In case, you didn't get your invite in time, the Harvey Awards were held at the Baltimore Comic Con this past weekend and there was some exceptional material honored there. Eisner and Feiffer were inducted into the Harvey Kurtzman Hall of Fame, Russ Heath received the Hero Initiative Lifetime Achievement award, Fiona Staples was voted the best Cover Artist and Best Artist for the epic Saga and the Best American Edition of Foreign Material went to Blacksad: Amarillo...which was co-written by the esteemed Neal Adams and Katie LaBarbera. Congratulations to both writers and to the original witer, Juan Diaz Canales. Also, Juanjo Guarnido should be honored for his exceptional artwork, storytelling and coloring work on all the Blacksad titles. Dark Horse has a real gem here and I hope Guarnido keeps drawing my favorite Black Panther Private Eye forever!

Blacksad: Amarillo has now won an Eisner and a Harvey award and it's a real gift to get some very nice dialogue from Neal Adams.
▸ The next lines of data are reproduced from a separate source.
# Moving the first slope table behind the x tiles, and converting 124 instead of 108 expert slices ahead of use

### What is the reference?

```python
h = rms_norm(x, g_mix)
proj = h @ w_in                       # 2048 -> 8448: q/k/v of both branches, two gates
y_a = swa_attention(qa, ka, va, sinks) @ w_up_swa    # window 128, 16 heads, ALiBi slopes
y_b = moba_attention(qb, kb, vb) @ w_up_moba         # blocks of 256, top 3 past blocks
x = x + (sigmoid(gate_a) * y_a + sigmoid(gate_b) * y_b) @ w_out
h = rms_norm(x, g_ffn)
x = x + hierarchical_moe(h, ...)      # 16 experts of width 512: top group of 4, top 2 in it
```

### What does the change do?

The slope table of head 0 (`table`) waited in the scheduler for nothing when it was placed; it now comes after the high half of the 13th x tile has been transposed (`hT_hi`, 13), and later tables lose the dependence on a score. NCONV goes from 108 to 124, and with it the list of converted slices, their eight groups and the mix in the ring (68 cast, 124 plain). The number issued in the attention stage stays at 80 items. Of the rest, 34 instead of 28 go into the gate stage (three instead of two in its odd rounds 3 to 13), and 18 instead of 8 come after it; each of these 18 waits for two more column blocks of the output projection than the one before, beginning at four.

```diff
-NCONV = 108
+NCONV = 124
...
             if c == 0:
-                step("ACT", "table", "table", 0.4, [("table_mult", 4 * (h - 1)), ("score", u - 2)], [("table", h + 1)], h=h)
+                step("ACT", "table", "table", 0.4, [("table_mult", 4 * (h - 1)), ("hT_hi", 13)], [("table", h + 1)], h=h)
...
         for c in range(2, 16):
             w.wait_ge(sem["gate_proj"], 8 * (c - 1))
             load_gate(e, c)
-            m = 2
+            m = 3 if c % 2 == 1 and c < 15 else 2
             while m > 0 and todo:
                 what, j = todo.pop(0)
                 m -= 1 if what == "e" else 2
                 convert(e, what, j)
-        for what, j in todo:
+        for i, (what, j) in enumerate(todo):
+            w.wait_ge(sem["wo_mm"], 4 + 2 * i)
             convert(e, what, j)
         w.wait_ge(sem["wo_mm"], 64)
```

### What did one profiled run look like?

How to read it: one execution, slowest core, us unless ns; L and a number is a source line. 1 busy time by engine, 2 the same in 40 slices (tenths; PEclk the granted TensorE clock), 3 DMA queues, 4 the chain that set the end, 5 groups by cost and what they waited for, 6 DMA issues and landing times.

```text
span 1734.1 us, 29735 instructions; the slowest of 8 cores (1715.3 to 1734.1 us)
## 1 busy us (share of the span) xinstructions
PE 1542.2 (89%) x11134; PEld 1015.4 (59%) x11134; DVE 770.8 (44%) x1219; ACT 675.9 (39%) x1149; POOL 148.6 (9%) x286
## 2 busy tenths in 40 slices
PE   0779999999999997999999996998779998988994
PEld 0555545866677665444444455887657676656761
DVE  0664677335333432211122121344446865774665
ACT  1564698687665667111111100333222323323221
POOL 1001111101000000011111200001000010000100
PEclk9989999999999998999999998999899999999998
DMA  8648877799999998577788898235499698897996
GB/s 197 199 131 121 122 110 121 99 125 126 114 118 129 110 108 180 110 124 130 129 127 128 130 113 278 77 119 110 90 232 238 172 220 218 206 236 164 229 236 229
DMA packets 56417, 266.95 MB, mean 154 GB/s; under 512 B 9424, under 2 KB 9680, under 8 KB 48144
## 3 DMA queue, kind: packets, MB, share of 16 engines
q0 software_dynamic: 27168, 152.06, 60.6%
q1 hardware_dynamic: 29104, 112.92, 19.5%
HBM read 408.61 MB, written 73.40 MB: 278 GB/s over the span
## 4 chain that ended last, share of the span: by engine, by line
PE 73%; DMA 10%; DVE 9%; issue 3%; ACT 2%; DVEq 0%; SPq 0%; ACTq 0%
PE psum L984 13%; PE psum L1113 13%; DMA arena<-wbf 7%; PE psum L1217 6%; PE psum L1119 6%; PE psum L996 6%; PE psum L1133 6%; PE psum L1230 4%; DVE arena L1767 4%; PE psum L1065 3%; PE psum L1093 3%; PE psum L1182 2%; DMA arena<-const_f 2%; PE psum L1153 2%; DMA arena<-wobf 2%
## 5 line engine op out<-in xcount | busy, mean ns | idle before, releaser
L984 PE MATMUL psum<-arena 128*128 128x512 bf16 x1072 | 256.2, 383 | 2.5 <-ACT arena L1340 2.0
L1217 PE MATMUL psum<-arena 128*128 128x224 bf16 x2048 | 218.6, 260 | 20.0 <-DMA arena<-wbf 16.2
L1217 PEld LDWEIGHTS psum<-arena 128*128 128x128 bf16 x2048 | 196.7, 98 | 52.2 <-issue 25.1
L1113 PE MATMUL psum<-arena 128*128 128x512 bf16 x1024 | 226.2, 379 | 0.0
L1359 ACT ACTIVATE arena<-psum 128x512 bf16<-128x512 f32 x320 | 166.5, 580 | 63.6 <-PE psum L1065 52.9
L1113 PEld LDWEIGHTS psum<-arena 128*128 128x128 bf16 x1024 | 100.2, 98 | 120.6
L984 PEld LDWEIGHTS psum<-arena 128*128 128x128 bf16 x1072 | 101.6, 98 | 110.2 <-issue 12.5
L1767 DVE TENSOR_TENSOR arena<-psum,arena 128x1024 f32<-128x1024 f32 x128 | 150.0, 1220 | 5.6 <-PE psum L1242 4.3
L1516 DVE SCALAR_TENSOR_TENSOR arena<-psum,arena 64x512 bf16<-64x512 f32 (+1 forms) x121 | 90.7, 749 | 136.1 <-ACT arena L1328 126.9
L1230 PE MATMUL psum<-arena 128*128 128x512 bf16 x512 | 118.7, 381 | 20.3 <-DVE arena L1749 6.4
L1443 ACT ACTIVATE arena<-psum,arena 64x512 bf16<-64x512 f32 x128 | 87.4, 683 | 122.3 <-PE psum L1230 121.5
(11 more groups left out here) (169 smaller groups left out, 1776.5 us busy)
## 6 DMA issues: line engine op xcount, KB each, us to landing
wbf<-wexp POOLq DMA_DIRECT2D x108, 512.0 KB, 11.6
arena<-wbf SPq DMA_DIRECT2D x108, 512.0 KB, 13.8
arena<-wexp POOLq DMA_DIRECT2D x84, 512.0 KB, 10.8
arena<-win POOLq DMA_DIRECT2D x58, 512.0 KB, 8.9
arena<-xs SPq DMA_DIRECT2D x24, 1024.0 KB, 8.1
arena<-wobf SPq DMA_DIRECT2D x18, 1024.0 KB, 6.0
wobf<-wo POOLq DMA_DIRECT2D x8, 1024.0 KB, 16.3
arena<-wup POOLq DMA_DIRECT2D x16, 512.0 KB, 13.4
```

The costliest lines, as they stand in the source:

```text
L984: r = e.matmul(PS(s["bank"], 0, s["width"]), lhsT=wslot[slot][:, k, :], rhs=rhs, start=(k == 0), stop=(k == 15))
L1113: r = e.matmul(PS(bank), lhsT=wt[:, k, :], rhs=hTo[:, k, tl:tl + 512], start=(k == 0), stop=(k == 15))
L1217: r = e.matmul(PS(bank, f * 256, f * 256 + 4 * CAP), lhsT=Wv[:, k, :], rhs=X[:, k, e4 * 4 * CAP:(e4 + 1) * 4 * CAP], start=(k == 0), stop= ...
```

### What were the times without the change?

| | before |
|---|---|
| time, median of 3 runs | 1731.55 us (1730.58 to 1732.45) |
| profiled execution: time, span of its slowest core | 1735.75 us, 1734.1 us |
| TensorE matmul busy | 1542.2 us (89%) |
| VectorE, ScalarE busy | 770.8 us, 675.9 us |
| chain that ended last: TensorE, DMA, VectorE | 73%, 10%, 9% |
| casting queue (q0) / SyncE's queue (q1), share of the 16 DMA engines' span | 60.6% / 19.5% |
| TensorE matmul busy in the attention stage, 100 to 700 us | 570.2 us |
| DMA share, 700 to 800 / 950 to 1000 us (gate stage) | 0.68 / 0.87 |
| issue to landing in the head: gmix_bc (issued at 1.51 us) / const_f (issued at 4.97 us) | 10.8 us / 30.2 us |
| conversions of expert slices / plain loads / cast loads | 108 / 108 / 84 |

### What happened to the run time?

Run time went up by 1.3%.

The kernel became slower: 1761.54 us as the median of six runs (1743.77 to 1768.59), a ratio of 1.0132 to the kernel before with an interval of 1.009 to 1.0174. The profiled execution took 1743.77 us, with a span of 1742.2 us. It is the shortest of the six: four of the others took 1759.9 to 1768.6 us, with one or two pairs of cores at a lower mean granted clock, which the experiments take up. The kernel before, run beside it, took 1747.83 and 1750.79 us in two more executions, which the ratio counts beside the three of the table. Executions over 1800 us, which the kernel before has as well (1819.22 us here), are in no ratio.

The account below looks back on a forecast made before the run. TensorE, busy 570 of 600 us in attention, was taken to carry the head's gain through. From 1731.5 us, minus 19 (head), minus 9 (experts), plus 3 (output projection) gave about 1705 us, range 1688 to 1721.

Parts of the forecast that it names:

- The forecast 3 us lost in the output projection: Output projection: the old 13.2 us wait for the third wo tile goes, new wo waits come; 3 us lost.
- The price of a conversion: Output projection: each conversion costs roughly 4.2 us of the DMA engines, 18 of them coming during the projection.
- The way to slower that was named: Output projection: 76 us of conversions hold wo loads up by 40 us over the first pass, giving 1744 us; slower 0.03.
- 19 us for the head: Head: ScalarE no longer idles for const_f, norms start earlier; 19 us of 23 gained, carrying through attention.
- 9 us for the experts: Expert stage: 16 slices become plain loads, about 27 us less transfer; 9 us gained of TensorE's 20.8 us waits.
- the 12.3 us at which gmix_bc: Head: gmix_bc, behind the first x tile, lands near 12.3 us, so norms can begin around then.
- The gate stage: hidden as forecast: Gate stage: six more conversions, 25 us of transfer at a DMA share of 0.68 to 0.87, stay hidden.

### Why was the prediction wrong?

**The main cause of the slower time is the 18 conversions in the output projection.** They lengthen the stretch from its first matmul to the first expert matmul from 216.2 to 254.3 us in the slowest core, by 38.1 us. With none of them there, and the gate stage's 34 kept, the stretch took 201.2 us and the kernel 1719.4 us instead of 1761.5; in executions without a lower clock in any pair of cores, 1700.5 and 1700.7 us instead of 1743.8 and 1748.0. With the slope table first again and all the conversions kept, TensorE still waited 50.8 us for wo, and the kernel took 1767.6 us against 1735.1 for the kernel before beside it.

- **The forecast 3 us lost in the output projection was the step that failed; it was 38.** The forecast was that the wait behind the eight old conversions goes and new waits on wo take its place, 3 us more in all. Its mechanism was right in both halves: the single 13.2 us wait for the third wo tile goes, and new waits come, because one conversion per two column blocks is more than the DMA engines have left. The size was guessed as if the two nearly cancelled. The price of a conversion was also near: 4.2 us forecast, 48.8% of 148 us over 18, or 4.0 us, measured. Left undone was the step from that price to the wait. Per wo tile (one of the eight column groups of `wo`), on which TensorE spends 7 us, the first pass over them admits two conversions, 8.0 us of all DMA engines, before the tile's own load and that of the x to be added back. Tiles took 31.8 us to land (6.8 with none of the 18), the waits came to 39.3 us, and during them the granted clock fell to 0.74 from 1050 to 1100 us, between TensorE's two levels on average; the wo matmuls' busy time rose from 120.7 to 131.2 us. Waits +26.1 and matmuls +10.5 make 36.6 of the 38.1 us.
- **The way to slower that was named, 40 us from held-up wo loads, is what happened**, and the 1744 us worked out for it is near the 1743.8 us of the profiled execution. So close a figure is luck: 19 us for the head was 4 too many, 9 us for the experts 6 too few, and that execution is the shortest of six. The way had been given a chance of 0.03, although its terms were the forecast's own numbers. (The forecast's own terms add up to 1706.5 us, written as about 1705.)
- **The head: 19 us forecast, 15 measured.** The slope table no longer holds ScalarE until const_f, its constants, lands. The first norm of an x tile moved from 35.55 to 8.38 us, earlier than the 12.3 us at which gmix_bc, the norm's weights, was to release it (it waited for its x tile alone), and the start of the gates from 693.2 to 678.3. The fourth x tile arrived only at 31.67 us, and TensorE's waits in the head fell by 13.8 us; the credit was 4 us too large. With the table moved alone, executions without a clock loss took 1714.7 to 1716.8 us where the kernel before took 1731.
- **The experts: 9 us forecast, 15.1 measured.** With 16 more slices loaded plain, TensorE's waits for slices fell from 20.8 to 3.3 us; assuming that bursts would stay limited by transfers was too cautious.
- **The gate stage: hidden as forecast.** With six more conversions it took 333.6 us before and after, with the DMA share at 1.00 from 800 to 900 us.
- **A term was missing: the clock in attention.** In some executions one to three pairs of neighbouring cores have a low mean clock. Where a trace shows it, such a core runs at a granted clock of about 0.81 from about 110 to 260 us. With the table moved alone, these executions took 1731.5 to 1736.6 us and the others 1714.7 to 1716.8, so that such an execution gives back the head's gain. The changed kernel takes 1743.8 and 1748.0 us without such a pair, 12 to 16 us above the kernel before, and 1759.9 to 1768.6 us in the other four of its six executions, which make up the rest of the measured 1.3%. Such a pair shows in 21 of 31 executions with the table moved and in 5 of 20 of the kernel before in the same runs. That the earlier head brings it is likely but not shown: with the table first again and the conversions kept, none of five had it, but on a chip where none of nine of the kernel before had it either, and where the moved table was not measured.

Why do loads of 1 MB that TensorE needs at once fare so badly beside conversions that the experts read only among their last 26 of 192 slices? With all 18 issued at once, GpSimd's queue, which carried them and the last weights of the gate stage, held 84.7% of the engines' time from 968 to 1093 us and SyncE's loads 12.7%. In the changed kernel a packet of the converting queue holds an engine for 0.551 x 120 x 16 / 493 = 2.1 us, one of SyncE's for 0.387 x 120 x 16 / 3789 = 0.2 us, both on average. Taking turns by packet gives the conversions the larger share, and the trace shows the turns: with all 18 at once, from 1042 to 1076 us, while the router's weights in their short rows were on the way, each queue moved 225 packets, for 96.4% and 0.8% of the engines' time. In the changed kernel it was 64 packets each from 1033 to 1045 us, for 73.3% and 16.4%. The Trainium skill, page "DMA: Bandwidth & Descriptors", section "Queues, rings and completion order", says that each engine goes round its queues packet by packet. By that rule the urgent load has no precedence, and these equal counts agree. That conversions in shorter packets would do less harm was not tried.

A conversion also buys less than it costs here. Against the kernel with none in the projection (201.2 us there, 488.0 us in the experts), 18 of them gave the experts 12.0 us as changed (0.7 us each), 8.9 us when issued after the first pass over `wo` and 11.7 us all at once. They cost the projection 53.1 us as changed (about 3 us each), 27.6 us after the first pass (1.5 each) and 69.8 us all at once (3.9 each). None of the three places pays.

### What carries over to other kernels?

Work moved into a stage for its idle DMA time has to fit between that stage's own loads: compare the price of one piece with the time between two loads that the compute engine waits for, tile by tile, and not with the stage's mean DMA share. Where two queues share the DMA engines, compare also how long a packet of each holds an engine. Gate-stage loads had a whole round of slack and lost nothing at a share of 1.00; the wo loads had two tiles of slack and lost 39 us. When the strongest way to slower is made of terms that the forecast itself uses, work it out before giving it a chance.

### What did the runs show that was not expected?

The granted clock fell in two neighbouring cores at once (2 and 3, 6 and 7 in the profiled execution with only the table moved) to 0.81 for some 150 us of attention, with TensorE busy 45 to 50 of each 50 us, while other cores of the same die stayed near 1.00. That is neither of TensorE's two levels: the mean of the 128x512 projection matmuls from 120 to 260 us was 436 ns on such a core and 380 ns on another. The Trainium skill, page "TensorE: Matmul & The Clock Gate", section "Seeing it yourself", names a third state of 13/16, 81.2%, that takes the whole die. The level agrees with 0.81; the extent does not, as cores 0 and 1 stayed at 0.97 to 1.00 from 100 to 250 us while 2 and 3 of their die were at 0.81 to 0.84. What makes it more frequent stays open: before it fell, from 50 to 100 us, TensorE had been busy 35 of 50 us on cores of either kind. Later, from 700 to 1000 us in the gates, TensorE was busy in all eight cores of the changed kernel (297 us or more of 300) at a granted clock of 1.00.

Which brings up a secondary subject, the writing career of Neal Adams. Starting with Jughead joke pages, Neal moved quickly onto convincing an editor at DC Comics to let him write two issues of The Spectre..issues #4 and #5. "Stop that kid before he wrecks the world" was Neal's entrance into the world of writing superheroes and it was a terrific story. It certainly didn't hurt that he handled the art as well, but the plot and dialogue were solid and very readable. A second issue followed, "A fugitive from justice" which also featured Neal's art.

Moving on to Deadman, Neal took over the writing and art chores of the series, bringing in the Sensei, the League of Assassins and Nanda Parbat. Deadman remains a pillar of brilliant work, both words and pictures. The League and Nanda Parbat have recently appeared in the Arrow TV show.

Neal plotted the work he penciled on The Avengers "Kree/Skrull War" as well as his ground-breaking X-Men run which introduced an unmasked Magneto, the energy-vampire Sauron, the plot used for the first X-Men movie, the Mutates, and Havoc. These stories remain viable and fresh as the day they were created and easily adaptable to other media forms.

Superman Vs. Muhammad Ali was based on a Neal Adams' plot and he finished the story and dialogue when Denny was unable to complete it. It remains a pinacle of Superman excellence. There is a page Neal wrote concerning how Lois, Perry and Jimmy react to this iconic hero. He continues to talk about how alien warriors, seated around distant cookfires who speak with reverence about "the man who would not far down". It is perhaps my favorite page describing Superman and his place in the DC universe.

Neal has written and plotted and created the Continuity Universe, wrote Blood for Dark Horse, Batman: Odyssey and his new Superman/New Gods series. He's spent his life telling stories through words and pictures. While he seldom gets any credit or respect for his work, it's a very respectable body of work. No writer pleases all the people all the time, but Neal's plots and new characters are always well thought out and executed. Some may not like one work, but they love another work. That's the way it goes. Blacksad: Amarillo, however, is a nice nod to a legendary artist AND writer.